Là aussi, le public était en mouvement. Histoires de Danses, parcours de vignettes chorégraphiques, invita à déambuler à travers l’Agora, histoire de souligner symboliquement que la convergence a lieu aussi entre les murs. Car la séparation entre le Centre chorégraphique national (CCN), dernièrement dirigé par Christian Rizzo, et Montpellier Danse, la grande aventure de feu Jean-Paul Montanari, fait désormais partie de l’histoire. Devant le public rassemblé, Jann Gallois, chorégraphe et codirectrice, ouvrit la 46e édition de Montpellier Danse, et avec elle une nouvelle ère où trois des quatre codirecteurs sont des artistes. Sur le plateau du Théâtre de l’Agora, en plein air et sous un soleil sans pitié, elle interpréta un extrait de son solo Impulsion, empreint d’arts martiaux et de méditation, d’abord sur Zelenaïa Dubrovnika, un chant mystique de l’Ukrainienne Andriana-Yaroslava Saienko, puis sur la techno de Kangding Ray qui aurait eu toute sa place dans le défilé de la Pride. L’autre codirecteur représenté était Hofesh Shechter, cette fois sur le plateau du Studio Bagouet, précédemment alloué au CCN. Les danseurs de la Shechter y présentèrent, en toute simplicité, un extrait fulgurant de la pièce In the Brain, programmée en entier les 24 et 25 juin (voir l’entretien paru dans le n° juin-juillet de Transfuge).

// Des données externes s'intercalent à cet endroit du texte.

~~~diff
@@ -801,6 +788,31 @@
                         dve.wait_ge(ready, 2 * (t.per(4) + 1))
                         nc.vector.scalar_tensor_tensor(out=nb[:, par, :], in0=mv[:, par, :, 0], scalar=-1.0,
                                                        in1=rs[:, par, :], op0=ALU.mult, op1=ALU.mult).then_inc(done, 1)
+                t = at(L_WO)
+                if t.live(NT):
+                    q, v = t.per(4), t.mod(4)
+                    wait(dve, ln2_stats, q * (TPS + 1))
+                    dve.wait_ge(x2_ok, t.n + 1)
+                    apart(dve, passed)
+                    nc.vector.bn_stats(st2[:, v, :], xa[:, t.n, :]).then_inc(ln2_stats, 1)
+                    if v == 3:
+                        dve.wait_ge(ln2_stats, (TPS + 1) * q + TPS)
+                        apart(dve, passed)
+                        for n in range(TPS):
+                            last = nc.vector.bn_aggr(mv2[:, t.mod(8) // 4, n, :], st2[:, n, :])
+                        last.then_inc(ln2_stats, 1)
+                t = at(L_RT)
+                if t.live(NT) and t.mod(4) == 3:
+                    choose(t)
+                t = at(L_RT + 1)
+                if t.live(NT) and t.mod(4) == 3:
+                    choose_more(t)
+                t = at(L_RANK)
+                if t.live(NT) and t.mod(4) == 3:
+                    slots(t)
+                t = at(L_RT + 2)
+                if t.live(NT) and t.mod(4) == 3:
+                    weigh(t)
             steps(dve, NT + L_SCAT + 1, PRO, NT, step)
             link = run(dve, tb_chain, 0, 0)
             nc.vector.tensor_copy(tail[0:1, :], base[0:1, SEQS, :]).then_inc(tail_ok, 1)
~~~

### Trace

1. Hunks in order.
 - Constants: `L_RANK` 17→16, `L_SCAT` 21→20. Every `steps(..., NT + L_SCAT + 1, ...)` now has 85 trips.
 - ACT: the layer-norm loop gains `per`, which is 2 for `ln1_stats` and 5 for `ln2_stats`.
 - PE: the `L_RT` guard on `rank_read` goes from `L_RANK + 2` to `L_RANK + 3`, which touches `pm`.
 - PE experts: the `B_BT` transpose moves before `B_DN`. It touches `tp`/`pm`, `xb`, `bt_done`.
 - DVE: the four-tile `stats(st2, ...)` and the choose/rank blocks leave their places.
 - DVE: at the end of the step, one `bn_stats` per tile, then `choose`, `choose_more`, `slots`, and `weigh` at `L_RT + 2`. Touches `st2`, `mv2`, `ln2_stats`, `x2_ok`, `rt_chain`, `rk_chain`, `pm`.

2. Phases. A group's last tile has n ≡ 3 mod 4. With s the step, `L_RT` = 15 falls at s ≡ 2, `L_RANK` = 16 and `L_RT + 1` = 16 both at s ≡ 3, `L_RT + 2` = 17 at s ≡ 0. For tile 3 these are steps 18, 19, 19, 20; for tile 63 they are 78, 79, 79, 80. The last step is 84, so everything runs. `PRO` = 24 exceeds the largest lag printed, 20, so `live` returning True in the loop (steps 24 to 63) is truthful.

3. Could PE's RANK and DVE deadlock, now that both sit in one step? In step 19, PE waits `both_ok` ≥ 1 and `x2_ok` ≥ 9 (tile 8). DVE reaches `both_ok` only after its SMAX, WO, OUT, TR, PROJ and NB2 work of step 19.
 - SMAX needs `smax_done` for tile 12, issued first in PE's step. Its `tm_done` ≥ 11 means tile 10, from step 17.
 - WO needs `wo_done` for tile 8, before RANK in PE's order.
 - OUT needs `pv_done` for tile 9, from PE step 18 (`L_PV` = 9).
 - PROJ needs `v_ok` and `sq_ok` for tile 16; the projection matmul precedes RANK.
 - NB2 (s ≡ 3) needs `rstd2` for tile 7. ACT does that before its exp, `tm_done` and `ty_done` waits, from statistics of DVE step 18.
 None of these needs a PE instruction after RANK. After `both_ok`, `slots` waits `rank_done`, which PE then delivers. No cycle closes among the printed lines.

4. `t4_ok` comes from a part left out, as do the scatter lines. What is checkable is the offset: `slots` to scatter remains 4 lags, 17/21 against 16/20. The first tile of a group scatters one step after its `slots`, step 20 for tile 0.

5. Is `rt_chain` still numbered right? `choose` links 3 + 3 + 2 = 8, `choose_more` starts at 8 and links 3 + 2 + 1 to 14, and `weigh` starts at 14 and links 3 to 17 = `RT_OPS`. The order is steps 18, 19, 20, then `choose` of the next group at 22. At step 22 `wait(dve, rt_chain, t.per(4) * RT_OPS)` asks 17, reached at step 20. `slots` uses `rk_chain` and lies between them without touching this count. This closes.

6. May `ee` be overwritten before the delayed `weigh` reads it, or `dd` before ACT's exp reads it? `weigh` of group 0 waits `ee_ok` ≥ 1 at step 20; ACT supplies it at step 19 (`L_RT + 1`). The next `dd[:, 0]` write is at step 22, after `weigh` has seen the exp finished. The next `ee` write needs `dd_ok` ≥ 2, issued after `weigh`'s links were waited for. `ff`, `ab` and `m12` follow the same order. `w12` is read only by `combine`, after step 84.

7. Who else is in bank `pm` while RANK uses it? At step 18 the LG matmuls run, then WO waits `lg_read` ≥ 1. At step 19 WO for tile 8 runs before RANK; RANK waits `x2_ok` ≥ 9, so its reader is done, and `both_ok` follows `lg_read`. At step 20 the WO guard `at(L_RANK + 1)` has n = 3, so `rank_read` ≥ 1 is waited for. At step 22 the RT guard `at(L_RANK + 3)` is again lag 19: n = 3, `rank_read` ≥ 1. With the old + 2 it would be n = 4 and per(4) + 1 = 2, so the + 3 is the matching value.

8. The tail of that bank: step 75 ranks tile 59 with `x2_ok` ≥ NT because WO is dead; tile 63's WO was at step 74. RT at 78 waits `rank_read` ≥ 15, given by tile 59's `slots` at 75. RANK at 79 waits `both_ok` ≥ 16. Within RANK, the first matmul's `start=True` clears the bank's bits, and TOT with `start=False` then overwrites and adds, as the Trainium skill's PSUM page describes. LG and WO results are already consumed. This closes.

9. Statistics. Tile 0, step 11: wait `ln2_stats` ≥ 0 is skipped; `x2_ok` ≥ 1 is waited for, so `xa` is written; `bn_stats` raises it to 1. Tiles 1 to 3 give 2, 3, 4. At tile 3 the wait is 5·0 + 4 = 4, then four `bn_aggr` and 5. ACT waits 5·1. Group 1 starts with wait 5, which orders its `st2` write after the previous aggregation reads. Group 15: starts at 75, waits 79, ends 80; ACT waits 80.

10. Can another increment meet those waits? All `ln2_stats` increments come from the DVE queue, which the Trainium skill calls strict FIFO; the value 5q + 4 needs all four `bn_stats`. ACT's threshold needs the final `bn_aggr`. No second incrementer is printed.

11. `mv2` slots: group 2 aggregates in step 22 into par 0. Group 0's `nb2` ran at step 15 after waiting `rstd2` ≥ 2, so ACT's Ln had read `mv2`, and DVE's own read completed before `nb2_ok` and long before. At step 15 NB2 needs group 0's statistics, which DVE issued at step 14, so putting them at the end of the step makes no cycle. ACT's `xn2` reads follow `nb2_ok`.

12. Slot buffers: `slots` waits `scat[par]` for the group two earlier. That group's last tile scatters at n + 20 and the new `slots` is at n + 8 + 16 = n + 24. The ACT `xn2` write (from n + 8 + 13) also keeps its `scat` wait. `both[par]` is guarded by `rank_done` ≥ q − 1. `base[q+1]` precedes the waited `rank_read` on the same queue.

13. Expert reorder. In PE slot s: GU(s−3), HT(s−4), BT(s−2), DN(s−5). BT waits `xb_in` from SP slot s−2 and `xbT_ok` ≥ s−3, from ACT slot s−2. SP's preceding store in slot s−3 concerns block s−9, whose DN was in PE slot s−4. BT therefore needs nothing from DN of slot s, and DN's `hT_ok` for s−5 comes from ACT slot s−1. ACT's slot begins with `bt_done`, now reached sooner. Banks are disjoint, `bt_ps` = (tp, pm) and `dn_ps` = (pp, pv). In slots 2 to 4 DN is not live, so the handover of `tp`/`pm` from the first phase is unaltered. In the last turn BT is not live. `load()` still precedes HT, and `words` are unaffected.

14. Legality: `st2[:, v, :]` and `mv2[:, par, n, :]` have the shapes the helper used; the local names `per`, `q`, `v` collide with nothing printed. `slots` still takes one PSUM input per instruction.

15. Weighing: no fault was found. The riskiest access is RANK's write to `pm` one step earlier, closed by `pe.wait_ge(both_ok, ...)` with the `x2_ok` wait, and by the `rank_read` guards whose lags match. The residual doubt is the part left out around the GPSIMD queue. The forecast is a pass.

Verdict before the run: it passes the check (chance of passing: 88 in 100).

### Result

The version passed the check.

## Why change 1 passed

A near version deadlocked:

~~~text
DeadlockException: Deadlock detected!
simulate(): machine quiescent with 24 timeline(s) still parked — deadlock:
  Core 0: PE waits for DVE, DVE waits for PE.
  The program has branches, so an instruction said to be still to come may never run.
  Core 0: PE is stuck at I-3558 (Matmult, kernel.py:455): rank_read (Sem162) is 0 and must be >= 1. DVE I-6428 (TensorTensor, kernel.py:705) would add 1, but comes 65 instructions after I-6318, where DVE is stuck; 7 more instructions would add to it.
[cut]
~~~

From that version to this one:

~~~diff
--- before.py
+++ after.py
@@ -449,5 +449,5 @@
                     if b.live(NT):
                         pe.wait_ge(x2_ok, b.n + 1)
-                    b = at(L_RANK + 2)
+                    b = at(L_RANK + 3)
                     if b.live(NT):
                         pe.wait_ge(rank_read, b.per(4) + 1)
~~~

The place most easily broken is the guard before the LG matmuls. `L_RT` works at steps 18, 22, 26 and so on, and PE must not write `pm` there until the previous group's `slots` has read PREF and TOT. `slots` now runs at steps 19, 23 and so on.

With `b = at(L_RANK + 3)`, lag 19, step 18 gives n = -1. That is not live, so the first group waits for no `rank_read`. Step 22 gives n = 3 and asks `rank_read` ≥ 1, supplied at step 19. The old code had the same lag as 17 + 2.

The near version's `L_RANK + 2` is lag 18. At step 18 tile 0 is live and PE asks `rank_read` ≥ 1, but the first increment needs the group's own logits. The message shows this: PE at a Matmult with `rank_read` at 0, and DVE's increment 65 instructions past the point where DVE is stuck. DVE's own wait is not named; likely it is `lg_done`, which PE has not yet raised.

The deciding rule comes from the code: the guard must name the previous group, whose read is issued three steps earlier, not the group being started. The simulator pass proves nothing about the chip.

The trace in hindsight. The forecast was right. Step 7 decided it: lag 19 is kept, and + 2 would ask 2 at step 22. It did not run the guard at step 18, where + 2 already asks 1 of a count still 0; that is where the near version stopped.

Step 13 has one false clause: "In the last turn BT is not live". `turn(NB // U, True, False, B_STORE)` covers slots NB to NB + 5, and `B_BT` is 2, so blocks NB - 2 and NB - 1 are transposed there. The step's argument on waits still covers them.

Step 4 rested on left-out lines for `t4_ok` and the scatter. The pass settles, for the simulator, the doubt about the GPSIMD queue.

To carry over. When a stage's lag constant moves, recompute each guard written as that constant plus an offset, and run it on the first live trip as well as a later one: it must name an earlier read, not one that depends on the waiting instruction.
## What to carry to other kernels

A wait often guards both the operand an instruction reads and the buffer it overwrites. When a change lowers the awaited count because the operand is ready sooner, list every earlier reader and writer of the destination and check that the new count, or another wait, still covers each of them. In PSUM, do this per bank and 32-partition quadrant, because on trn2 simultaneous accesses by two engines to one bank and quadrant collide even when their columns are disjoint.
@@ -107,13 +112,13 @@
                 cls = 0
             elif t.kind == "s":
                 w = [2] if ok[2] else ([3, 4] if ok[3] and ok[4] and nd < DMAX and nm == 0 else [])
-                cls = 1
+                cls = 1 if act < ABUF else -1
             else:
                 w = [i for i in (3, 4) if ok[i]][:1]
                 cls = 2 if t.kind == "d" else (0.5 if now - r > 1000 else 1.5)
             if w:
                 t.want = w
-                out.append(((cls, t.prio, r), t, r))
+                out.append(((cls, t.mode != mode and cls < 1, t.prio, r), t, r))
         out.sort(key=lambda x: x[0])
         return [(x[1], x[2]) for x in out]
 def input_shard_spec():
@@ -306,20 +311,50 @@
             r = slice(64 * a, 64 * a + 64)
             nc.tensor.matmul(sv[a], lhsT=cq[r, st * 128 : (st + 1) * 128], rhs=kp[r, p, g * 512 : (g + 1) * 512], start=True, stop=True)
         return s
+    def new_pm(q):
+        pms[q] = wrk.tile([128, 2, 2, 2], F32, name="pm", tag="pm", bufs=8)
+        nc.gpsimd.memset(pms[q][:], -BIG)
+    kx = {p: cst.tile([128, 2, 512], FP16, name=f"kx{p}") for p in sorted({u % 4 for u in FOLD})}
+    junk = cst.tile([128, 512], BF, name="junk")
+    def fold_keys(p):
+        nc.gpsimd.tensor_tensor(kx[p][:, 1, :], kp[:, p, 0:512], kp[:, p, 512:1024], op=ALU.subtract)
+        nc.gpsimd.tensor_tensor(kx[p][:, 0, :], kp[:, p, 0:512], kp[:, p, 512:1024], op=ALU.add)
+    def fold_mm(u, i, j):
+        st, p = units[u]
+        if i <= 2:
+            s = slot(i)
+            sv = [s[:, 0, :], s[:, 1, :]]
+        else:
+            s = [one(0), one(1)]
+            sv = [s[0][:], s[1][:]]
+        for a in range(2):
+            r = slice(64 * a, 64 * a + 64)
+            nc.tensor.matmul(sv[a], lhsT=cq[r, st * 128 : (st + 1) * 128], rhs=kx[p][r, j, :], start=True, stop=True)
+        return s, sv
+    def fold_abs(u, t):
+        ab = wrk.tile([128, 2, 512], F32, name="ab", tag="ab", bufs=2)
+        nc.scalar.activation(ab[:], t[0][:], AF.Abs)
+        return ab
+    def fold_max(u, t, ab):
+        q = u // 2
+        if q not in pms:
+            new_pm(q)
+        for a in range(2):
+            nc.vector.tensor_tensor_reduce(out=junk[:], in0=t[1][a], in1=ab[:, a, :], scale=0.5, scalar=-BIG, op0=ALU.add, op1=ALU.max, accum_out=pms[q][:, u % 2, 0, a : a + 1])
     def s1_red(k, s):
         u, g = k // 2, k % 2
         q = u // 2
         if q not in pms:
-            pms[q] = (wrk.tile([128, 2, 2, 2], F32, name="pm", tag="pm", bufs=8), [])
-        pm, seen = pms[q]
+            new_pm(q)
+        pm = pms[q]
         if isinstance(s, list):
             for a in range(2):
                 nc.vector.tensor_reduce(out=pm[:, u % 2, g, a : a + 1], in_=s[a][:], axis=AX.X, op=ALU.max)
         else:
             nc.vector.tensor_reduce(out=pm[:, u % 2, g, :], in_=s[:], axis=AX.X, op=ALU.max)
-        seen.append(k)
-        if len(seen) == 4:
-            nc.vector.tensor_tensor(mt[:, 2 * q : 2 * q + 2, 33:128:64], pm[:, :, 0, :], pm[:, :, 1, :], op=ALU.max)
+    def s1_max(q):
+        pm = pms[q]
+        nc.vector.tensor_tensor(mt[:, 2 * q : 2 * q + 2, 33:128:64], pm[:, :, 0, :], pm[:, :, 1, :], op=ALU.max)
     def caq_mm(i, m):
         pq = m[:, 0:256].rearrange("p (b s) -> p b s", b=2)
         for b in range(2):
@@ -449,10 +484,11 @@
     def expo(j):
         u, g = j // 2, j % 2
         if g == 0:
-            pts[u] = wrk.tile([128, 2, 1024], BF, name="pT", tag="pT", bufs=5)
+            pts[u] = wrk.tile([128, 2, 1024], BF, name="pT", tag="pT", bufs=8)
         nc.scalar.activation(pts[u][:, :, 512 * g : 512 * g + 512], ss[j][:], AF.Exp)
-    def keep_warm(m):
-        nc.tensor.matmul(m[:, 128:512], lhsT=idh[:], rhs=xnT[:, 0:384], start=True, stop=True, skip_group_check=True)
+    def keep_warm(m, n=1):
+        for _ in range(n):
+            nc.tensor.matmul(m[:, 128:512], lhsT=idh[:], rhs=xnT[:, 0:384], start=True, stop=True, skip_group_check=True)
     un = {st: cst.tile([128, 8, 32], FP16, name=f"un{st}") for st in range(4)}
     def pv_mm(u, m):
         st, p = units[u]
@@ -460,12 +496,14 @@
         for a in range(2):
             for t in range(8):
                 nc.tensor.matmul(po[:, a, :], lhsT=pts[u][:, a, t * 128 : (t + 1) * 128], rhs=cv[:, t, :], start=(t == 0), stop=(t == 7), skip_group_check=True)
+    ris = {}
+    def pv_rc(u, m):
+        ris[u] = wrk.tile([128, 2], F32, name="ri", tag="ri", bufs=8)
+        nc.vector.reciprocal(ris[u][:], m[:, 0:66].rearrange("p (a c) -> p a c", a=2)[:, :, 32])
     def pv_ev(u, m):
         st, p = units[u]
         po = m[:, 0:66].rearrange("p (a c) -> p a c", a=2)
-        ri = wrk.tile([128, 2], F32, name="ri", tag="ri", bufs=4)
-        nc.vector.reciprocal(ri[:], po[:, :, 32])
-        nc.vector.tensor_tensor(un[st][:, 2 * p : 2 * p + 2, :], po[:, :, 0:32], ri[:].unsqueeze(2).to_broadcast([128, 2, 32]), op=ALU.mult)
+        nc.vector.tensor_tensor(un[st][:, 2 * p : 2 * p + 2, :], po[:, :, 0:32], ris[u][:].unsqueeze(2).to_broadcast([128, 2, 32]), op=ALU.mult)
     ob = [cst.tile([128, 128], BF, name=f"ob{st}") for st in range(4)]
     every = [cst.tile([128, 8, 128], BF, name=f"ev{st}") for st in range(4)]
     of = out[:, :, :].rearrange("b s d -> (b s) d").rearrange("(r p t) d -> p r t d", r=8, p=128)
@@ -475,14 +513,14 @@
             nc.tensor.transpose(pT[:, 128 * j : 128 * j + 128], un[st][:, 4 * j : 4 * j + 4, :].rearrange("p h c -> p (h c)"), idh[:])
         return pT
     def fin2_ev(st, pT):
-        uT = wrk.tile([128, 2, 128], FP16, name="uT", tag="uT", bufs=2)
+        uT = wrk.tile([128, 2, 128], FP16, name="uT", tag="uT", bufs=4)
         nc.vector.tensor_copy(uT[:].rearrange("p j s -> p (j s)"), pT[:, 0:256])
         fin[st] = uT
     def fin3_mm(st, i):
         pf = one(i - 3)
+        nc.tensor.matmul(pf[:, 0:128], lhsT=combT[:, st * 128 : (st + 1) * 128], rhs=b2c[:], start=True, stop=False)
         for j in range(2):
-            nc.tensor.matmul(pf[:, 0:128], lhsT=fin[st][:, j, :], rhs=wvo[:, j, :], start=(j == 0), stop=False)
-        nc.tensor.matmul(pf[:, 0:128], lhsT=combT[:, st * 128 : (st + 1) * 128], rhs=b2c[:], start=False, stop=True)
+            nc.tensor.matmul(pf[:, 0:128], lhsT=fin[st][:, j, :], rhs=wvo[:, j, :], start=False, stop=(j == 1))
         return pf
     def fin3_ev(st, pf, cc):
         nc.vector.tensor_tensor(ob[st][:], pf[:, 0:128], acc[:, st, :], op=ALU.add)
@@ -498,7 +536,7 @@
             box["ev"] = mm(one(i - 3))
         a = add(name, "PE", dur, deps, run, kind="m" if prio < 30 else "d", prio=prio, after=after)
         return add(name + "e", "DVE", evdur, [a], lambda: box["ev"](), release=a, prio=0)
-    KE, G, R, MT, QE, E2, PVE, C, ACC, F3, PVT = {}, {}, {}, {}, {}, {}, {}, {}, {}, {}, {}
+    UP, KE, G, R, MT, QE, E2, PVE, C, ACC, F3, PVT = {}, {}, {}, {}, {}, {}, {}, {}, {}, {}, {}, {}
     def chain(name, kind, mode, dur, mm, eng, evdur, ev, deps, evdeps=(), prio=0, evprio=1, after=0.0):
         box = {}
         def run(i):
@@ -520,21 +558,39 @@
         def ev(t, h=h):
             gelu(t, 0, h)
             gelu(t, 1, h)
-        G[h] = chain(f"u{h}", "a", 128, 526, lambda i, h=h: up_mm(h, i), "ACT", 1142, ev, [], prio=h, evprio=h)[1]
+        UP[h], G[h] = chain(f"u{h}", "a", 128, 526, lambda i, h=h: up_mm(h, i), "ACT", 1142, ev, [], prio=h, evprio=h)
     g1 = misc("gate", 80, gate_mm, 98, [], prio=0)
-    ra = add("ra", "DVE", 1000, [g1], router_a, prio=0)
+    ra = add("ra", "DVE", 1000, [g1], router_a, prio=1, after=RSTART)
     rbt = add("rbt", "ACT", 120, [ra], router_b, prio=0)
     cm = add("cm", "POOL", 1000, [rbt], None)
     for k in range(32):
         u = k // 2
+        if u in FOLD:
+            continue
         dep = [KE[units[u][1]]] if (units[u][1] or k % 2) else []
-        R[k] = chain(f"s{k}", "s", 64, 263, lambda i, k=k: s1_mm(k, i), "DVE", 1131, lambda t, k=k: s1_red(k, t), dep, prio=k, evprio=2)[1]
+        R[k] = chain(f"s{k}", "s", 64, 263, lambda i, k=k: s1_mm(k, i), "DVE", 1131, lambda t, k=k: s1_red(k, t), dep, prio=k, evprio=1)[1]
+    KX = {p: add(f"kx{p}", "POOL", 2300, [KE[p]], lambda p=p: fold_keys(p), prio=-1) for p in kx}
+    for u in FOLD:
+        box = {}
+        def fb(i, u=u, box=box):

Si Gallois et Shechter représentent l’avenir, il était aussi question de grands moments de l’histoire du festival. Dans les studios créés pour Montpellier Danse, Fabrice Ramalingom évoqua la présence et les dessins de Trisha Brown réalisés en dansant au sol – un trésor culturel inestimable –, alors que Mathilde Monnier, directrice du CCN de 1994 à 2013, offrit un bain de mousse devenant arts plastiques à une poignée d’interprètes, réminiscence de sa pièce Soapéra – odeurs incluses. Et dans la Cour Montanari, qui reliait voire séparait si longtemps les deux institutions, on pouvait voir, entre autres, un extrait de La Cour des anges de Laurent Pichaud, proposition qui réinvente Le Saut de l’ange, pièce créée par Dominique Bagouet en 1987 dans un décor signé Christian Boltanski. Où Pichaud prouve que l’histoire de la danse est une matière vivante et qu’il sait la manipuler, en faisant appel aux interprètes originaux quatre décennies après la première, avec humour et amour. Ainsi revisitée, l’histoire de la danse, telle qu’elle s’inventait à Montpellier, crée l’énergie qui permet d’envisager sereinement l’avenir. Et ce d’autant plus qu’après la première d’Histoires de Danse, Michaël Delafosse, maire réélu en 2026, livra un de ces discours où l’émotion suinte de chaque pli de son costume bleu.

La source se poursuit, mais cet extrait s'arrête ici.